И полунасмешливо она показала на сгоревшую бумагу.
- Может ли это быть? - спросил Кастанье.- Неужели ты завела любовника?
- Как? Значит, вам ни разу не случалось взглянуть сак следует на самого себя, милый мой? - ответила Акилина.- Во-первых, вам пятьдесят лет. Потом, лицо у вас такое, что если положить вашу голову на прилавок зеленщицы, она свободно продаст ее за тыкву. Подымаясь по лестнице, вы пыхтите, как тюлень. Живот у вас трепыхается, как бриллиант на голове у женщины... Хоть ты и служил в драгунском полку, все же ты старый урод. Чорт побери! Если хочешь сохранить мое уважение, то не советую тебе к этим достоинствам добавлять еще глупость и полагать, что такая девушка, как я, откажется скрасить впечатление от своей астматической любви при помощи цветов чьей-нибудь прекрасной юности.
- Акилина, ты, конечно, шутишь?
- А ты разве не шутишь? Ты думаешь, я, как дура, поверю в твой отъезд? "Нынче вечером я уезжаю",- передразнила она.- Ах, мямля, да разве так ты говорил бы, покидая свою Наки? Ты ревел бы не хуже теленка.
- Ну, а если я уеду, ты приедешь ко мне? - спросил он.
- Скажи сначала, не глупая ли шутка все это твое путешествие?
- Серьезно, я уезжаю.
- В таком случае серьезно я остаюсь. Счастливого пути, дитя мое! Буду тебя ждать. Скорее я расстанусь жизнью, чем с миленьким моим Парижем.
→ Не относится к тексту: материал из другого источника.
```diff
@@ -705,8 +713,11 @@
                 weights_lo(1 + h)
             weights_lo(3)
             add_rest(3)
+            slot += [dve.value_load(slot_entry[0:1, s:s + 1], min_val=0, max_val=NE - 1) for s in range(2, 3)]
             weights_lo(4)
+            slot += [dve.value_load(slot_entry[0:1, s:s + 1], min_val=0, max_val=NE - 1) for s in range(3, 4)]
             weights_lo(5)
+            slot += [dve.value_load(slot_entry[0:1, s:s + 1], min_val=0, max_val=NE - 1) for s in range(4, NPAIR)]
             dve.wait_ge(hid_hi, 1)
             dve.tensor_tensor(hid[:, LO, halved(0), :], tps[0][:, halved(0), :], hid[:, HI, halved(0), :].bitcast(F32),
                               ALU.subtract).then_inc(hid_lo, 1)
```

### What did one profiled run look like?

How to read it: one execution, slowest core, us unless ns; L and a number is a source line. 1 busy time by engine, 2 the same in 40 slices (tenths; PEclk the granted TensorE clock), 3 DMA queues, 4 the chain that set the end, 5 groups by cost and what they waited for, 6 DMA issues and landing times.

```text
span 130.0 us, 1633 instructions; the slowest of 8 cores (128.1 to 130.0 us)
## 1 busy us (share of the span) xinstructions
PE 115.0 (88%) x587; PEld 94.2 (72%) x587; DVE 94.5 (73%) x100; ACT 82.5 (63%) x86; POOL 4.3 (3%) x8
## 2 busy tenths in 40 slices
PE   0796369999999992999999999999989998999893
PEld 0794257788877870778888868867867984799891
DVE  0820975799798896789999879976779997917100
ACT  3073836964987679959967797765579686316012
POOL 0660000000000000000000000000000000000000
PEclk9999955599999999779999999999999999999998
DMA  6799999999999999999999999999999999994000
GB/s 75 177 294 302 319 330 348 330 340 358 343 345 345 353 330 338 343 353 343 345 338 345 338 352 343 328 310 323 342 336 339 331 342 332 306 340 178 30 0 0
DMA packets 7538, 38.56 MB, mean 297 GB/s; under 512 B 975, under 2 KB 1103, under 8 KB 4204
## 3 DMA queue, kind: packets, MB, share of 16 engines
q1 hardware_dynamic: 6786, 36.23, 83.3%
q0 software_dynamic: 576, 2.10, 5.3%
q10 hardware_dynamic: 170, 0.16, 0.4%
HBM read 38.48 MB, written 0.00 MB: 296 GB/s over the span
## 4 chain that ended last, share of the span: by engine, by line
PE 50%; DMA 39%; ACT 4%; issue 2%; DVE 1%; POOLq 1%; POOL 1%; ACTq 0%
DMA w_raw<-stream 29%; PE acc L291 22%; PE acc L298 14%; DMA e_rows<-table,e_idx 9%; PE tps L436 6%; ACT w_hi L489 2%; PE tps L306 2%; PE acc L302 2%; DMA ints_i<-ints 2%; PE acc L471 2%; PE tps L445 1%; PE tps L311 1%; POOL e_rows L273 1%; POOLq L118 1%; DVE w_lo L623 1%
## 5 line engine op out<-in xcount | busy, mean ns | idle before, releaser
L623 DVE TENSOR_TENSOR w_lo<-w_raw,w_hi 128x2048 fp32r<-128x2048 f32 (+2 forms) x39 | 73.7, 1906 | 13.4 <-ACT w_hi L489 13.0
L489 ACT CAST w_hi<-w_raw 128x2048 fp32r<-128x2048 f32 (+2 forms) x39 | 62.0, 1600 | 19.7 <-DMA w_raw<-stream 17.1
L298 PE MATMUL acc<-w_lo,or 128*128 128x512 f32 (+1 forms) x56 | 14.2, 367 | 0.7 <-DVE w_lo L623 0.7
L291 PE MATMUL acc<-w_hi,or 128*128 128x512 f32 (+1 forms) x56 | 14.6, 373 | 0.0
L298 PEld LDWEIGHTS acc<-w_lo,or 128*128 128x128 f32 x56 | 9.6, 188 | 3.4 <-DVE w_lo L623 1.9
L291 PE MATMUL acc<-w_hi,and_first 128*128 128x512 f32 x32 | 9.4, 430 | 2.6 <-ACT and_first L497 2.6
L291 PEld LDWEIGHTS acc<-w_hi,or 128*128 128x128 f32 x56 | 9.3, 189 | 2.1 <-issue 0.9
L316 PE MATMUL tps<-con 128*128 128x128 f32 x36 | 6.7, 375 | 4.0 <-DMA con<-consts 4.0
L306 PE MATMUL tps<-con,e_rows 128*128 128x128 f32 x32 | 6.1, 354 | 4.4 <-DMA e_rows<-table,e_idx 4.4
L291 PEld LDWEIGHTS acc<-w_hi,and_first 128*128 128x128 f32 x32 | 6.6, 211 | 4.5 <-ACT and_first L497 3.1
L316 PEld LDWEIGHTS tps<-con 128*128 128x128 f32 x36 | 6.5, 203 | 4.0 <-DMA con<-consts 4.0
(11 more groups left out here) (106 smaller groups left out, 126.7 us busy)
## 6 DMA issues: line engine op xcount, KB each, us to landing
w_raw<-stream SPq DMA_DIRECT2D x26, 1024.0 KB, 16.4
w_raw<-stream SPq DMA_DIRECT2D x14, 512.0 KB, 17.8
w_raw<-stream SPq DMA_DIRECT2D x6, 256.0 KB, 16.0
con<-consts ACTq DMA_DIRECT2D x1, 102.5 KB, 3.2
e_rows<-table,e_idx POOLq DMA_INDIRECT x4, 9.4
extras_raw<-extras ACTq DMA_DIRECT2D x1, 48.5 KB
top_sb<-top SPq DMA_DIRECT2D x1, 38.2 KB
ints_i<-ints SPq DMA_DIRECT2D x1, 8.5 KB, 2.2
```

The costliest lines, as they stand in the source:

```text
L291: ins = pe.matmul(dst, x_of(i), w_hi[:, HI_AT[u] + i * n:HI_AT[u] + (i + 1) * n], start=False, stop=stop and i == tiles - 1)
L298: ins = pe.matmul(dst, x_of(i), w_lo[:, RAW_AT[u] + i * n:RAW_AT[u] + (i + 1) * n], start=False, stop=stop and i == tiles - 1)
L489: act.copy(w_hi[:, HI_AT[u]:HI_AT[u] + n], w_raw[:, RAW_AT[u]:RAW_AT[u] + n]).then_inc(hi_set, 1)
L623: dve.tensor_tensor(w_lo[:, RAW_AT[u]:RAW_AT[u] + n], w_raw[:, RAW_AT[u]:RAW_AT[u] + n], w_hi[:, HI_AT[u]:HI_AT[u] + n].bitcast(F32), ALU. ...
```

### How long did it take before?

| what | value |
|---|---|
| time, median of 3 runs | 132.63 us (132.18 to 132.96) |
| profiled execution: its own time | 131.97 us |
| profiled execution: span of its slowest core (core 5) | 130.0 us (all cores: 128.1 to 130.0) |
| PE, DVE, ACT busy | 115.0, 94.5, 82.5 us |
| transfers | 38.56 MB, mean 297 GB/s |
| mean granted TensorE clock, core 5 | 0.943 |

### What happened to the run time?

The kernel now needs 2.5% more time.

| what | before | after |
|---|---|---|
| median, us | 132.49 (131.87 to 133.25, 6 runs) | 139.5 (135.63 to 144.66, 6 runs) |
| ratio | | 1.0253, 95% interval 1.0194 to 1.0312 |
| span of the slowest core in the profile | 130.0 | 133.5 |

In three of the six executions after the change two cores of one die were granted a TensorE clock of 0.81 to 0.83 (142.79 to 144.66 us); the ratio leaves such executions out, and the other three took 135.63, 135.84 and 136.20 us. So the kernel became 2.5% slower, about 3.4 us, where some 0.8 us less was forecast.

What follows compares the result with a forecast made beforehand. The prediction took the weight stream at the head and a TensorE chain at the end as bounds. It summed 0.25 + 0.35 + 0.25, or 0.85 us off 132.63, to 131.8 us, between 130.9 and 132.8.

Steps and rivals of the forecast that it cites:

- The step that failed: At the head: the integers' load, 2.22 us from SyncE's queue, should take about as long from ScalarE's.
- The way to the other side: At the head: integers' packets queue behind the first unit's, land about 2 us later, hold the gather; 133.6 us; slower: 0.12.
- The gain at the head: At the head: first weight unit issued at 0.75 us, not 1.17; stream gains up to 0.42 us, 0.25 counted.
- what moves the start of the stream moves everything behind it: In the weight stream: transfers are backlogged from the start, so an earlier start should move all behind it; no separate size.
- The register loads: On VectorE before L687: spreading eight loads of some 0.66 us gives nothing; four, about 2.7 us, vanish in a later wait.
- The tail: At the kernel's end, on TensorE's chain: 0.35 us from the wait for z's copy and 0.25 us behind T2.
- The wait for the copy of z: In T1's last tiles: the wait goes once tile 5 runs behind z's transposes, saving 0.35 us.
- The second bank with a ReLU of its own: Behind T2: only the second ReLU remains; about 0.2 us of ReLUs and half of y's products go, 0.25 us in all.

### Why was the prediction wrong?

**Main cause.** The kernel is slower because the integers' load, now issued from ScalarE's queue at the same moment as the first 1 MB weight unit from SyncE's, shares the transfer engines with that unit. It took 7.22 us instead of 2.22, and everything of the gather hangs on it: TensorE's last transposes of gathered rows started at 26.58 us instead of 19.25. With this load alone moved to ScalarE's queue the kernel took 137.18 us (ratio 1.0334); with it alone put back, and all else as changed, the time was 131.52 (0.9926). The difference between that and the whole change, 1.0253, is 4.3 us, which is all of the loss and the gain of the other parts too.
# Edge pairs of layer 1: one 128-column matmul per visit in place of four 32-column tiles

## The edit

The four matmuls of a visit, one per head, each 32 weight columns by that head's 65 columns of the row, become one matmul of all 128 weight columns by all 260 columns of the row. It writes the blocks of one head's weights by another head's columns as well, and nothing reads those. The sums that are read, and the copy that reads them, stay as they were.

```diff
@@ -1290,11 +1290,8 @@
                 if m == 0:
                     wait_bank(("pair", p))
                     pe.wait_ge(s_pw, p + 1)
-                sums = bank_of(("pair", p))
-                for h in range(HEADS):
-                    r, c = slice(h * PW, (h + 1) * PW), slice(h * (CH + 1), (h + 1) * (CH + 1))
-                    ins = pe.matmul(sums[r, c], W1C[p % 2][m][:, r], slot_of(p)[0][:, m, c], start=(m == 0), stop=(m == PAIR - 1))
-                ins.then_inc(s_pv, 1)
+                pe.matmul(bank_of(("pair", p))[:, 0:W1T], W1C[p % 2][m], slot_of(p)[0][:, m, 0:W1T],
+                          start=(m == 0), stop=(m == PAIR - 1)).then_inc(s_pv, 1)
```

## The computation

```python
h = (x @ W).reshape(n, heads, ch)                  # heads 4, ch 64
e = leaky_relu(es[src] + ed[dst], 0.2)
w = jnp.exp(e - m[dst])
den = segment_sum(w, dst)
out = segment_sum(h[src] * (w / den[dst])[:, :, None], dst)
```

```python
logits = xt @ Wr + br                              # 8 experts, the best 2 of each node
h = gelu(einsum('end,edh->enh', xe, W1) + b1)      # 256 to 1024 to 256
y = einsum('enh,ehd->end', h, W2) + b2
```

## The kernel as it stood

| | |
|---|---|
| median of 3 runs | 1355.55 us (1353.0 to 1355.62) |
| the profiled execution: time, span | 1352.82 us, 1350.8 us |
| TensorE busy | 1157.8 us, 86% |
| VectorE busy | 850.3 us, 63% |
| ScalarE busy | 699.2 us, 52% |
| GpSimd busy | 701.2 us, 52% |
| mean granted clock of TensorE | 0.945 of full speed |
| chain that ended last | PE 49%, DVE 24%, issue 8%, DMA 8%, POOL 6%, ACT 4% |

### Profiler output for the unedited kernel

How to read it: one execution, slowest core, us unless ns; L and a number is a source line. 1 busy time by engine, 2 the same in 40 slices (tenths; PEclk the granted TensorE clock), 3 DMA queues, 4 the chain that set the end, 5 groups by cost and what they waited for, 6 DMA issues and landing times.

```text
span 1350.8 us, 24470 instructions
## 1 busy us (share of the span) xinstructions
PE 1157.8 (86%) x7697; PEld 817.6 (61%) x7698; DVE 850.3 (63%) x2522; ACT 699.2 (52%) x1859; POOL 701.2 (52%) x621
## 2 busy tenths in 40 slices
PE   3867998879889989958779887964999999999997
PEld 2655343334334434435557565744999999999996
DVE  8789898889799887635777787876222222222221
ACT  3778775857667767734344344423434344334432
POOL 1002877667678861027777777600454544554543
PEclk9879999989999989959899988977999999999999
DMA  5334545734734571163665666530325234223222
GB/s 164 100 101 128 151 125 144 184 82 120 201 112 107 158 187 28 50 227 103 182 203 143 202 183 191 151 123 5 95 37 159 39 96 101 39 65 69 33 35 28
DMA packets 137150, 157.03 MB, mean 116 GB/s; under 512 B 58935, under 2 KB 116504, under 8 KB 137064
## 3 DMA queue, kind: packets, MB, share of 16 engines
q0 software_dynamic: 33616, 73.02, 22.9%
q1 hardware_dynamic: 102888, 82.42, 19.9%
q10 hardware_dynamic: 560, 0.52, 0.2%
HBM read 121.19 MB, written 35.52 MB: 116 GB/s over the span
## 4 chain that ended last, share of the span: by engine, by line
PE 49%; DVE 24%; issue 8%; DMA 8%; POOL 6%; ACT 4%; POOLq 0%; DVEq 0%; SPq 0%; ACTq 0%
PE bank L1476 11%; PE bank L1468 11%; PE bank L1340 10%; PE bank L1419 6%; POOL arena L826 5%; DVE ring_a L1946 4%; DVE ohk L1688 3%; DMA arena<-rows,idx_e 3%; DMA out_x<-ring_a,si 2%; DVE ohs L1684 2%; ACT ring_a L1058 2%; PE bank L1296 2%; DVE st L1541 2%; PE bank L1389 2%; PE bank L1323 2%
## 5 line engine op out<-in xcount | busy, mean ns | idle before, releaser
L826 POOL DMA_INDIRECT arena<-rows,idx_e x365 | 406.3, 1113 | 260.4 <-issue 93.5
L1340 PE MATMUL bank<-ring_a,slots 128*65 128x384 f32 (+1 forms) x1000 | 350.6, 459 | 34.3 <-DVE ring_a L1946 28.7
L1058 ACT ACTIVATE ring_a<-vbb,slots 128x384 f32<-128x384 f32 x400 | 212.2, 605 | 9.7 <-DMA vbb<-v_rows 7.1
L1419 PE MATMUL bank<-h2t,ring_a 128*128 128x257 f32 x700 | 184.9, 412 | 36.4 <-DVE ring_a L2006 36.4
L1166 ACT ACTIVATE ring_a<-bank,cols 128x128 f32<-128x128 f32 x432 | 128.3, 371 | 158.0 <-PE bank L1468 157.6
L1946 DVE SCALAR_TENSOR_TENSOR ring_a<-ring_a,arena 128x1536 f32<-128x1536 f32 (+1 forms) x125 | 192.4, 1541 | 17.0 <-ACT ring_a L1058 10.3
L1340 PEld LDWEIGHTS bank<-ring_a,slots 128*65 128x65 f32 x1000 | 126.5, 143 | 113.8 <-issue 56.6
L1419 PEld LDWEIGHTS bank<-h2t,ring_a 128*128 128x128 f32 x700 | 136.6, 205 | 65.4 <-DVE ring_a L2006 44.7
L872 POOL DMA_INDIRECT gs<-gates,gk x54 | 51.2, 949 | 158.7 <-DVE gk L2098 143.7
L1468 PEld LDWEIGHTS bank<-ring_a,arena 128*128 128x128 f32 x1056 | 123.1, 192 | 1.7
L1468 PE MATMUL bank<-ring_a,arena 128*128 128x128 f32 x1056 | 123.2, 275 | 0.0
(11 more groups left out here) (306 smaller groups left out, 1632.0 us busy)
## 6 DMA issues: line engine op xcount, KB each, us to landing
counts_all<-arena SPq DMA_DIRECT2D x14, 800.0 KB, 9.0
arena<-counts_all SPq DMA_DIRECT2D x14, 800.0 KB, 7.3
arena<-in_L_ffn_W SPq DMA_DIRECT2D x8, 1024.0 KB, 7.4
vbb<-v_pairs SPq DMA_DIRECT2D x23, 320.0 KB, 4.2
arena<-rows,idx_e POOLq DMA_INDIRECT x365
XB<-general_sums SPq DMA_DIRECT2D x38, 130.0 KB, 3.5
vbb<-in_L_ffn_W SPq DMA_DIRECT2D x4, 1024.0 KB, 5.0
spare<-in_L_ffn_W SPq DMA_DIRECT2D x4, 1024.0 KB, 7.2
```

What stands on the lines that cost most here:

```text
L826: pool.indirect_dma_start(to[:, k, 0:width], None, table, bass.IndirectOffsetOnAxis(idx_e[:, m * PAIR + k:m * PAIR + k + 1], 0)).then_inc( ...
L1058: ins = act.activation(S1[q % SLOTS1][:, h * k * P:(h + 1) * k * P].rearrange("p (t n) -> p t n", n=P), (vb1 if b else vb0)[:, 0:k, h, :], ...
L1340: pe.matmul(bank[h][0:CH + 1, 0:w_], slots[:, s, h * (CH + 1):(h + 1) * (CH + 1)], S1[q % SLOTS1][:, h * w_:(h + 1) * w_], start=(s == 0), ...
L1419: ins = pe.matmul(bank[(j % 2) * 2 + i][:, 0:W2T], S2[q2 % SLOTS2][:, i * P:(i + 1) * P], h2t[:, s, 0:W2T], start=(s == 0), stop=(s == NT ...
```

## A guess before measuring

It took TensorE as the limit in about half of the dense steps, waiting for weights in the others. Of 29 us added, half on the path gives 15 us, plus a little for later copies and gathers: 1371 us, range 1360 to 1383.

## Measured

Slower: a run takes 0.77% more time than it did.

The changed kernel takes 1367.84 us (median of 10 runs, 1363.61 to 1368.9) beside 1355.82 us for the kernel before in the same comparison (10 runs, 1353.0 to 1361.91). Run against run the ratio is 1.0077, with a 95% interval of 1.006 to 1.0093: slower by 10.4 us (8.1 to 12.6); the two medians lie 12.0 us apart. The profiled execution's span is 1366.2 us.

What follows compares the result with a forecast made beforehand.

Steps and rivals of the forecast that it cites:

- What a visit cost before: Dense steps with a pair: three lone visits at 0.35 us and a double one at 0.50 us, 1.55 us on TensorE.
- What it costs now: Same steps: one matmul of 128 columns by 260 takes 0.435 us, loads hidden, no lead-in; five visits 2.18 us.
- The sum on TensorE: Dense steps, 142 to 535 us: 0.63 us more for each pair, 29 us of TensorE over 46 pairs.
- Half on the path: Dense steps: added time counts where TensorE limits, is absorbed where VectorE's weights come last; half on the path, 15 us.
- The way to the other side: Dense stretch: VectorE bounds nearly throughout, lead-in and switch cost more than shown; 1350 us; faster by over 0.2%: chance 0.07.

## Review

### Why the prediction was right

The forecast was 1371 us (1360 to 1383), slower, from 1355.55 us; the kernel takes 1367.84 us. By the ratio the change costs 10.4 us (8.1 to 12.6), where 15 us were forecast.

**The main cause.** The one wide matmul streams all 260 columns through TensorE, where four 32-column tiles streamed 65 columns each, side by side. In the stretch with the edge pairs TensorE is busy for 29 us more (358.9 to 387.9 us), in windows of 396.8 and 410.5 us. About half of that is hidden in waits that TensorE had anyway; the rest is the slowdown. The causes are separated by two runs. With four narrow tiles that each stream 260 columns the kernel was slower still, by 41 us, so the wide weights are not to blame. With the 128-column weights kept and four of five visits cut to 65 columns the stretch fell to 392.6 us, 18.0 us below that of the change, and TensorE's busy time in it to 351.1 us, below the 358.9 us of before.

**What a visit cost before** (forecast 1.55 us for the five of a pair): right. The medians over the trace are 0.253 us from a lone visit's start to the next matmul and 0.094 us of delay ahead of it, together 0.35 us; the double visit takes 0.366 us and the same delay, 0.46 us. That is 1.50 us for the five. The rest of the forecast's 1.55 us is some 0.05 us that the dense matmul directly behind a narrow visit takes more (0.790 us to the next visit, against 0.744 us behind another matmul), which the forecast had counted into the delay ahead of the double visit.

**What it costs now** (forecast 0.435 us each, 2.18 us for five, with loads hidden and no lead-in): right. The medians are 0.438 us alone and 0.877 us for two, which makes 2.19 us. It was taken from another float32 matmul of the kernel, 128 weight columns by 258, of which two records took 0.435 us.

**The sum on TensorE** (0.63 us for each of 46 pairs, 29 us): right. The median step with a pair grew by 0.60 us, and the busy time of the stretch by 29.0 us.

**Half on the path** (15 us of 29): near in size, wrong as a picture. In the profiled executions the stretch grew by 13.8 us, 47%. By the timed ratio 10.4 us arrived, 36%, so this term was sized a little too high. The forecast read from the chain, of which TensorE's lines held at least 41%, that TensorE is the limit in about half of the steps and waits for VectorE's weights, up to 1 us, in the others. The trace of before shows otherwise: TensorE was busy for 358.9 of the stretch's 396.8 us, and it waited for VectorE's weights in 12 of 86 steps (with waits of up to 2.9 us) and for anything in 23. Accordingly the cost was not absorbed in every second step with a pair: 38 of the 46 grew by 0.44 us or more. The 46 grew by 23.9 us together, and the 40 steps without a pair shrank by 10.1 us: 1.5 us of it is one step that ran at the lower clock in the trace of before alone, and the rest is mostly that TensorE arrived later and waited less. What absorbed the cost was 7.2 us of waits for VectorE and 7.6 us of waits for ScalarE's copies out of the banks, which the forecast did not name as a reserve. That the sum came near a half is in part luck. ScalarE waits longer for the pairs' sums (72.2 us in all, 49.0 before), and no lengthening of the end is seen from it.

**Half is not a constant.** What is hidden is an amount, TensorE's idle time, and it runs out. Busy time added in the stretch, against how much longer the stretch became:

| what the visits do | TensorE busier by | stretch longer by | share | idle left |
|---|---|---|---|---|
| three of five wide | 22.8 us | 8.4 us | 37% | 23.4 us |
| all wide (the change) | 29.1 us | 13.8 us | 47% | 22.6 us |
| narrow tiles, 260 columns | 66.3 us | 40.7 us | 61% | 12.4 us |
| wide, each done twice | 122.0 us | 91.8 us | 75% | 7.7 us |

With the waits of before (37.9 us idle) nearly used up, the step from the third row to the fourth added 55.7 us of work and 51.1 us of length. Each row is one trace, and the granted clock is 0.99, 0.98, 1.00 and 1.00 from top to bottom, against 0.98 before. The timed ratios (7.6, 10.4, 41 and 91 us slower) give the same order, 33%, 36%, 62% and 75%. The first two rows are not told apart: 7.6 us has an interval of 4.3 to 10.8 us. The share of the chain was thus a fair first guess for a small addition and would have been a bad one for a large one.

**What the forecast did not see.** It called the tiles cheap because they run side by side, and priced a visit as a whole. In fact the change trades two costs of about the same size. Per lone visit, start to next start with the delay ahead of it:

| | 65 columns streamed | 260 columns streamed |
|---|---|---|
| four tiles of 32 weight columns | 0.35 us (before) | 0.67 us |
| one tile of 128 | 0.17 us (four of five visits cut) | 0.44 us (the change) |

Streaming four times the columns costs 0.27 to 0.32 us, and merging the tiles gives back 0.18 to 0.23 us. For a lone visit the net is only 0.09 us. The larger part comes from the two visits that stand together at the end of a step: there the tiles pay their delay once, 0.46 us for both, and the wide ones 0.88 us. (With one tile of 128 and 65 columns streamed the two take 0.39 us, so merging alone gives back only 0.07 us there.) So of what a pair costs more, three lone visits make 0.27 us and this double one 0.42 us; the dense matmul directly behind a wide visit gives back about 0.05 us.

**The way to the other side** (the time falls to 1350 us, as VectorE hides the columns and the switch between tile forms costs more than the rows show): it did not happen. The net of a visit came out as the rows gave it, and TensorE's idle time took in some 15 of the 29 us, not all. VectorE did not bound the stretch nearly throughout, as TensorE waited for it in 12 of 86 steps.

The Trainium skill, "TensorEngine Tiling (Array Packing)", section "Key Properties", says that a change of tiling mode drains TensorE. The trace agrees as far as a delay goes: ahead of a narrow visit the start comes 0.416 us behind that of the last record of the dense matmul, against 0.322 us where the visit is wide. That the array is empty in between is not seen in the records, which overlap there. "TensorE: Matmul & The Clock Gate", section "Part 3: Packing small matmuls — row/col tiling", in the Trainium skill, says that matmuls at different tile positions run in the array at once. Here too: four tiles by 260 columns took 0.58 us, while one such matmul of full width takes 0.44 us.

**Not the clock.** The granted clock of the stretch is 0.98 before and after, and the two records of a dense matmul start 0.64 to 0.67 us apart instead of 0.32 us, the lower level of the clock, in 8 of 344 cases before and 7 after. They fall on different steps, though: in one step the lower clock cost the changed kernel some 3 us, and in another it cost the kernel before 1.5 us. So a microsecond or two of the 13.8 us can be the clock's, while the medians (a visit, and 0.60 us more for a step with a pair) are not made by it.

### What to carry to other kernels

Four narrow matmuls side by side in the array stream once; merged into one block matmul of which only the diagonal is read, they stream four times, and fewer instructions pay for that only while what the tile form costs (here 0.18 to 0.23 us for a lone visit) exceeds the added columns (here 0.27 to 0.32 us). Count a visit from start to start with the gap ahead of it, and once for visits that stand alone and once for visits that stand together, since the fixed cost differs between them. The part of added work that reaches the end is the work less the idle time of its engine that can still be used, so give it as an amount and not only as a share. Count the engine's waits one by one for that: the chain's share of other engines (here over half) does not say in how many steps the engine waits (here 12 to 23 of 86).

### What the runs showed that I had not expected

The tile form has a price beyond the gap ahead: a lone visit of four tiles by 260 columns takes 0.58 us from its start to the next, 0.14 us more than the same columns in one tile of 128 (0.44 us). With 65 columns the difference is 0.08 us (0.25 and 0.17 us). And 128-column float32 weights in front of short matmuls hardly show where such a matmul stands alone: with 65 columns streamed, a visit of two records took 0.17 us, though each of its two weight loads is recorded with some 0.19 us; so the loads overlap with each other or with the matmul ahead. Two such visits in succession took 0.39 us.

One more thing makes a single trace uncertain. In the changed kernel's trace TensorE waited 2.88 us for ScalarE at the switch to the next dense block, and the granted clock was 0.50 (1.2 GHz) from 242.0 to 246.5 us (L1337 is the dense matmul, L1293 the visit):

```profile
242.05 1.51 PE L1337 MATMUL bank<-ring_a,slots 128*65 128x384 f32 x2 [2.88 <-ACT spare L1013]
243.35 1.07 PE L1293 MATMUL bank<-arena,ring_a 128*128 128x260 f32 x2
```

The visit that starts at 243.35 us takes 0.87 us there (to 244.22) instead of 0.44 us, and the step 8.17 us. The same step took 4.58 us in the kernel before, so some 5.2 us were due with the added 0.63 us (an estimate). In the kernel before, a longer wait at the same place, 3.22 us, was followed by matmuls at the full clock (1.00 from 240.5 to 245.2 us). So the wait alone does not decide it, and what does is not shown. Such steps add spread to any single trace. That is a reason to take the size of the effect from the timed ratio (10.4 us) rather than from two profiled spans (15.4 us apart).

- И ты не захочешь отправиться в Италию, в Неаполь, зажить там приятно, спокойно, роскошно со своим толстячком, который пыхтит, как тюлень?
- Нет.
- Неблагодарная!
- Неблагодарная? - сказала она, вставая с кресла.- Сию же минуту уйду я отсюда в чем мать родила. Я отдала тебе все сокровища юности и то, чего не вернуть даже ценой всей крови твоей и моей. Если бы возможно было как-нибудь, хоть бы заплатив спасением своей души, вернуть девственность моему телу, как вновь обрела я, может быть, девственность души, если бы я могла тогда отдаться любовнику чистая, как лилия,- я не колебалась бы ни минуты! Чем ты вознаградил меня за мою жертву? Ты меня кормил и устраивал мне жилье, руководясь тем же самым чувством, с которым кормят собаку, отводят ей конуру, потому что она - хороший сторож, потому что она принимает побои, когда мы не в духе, и лижет нам руку, едва мы ее позовем. Кто же из нас двоих более щедр?
- Дитя мое, разве ты не видишь, что я шучу? - возразил Кастанье.- Я предпринимаю небольшое путешествие; оно не затянется. А в театр ты со мной поедешь: в полночь я отправлюсь в дорогу, по-хорошему распростившись с тобой.
- Котеночек ты мой, значит, и вправду уезжаешь? - сказала она, притягивая его к себе за шею, чтобы спрятать его голову у себя на груди.